> **Your task**: From the line with "- Pool: its lane one-hots are removed." through the line with "- DVE gate: computed", repeat the entries verbatim, both end lines included, and add nothing.

> **The data**:
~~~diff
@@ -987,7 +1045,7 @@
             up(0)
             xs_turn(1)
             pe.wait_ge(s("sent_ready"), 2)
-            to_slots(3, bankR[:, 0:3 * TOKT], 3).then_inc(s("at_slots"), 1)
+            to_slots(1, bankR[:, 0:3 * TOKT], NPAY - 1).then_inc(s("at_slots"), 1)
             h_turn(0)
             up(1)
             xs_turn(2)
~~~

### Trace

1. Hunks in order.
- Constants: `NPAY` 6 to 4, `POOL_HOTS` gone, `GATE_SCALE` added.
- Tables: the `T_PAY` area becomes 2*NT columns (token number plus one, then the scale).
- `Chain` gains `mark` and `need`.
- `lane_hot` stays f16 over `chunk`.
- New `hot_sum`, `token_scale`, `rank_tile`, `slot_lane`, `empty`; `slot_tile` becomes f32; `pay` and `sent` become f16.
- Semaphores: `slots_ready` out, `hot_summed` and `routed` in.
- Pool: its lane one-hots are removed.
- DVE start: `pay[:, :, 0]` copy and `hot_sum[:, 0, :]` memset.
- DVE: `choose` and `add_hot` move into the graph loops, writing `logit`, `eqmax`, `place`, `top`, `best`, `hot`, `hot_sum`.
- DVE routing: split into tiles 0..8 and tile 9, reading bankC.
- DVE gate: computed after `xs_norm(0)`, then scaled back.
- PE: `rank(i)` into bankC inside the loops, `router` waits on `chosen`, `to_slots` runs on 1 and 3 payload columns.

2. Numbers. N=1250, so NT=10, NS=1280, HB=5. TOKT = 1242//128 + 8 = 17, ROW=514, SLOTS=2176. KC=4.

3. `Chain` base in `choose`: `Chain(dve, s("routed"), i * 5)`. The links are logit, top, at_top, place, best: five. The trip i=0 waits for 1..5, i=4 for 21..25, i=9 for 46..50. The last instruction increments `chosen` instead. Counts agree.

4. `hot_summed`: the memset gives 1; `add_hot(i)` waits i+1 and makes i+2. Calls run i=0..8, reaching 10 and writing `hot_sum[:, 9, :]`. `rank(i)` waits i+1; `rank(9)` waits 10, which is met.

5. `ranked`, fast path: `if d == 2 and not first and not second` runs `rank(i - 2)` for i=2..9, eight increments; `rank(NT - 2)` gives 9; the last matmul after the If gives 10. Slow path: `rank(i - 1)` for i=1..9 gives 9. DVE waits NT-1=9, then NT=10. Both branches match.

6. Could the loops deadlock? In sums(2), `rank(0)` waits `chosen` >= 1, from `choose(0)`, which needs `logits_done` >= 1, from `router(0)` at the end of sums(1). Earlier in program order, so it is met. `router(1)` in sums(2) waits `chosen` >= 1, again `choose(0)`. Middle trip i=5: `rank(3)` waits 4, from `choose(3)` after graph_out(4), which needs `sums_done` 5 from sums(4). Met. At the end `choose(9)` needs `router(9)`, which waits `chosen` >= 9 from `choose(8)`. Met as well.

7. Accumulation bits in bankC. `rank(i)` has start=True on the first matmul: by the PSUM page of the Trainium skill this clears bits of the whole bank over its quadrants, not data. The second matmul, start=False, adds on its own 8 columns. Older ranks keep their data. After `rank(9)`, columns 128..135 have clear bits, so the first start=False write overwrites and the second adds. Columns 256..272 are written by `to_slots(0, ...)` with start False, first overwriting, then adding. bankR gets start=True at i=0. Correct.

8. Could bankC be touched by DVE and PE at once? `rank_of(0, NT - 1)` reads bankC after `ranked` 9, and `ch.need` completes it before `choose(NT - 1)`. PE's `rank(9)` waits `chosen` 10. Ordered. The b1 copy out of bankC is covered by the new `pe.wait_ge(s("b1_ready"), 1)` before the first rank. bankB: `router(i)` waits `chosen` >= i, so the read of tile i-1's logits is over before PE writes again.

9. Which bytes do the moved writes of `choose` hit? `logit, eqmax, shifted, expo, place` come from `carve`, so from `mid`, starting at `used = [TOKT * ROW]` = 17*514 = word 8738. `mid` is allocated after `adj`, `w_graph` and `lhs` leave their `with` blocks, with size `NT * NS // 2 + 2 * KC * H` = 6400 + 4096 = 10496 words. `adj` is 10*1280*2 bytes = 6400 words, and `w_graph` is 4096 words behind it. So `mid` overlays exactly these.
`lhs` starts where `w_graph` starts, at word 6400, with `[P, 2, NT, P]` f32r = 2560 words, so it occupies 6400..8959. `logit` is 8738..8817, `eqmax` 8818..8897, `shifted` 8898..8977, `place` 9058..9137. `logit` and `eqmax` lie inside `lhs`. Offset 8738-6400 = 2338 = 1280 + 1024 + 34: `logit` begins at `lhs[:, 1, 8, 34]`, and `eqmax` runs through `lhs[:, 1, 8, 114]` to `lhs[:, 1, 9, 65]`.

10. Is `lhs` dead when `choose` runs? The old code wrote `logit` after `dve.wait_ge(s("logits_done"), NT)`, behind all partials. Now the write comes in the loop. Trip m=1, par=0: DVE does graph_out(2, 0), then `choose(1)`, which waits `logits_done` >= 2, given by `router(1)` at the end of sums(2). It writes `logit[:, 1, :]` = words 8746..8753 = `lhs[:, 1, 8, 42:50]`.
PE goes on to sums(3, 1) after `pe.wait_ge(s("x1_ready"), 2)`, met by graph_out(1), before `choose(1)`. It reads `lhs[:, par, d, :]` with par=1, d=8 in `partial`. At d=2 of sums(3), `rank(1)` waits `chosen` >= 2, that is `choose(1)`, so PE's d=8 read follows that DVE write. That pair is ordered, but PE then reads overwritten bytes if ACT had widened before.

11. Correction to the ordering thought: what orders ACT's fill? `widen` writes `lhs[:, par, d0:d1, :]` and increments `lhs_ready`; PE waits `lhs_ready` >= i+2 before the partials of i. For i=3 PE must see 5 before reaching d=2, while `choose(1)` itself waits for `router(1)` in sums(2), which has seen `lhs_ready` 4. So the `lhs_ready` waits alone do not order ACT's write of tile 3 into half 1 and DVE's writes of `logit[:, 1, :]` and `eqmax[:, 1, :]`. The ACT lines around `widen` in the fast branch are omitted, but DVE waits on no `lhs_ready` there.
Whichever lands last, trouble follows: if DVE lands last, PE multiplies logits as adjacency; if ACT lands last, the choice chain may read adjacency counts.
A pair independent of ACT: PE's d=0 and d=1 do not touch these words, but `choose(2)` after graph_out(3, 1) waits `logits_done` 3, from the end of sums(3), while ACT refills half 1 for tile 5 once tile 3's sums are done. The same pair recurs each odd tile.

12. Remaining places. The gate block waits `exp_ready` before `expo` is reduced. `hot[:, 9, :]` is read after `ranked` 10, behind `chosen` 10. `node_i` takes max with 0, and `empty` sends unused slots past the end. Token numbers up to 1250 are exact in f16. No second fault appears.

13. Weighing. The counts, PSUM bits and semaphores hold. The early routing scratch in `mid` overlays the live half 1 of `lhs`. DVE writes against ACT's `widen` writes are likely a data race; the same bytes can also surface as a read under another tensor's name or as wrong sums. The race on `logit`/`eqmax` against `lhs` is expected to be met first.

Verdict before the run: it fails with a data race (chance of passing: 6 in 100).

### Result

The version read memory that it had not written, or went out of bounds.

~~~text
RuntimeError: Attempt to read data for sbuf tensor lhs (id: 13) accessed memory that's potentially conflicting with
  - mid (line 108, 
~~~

> **Task answer**:
- Pool: its lane one-hots are removed.
- DVE start: `pay[:, :, 0]` copy and `hot_sum[:, 0, :]` memset.
- DVE: `choose` and `add_hot` move into the graph loops, writing `logit`, `eqmax`, `place`, `top`, `best`, `hot`, `hot_sum`.
- DVE routing: split into tiles 0..8 and tile 9, reading bankC.
- DVE gate: computed after `xs_norm(0)`, then scaled back.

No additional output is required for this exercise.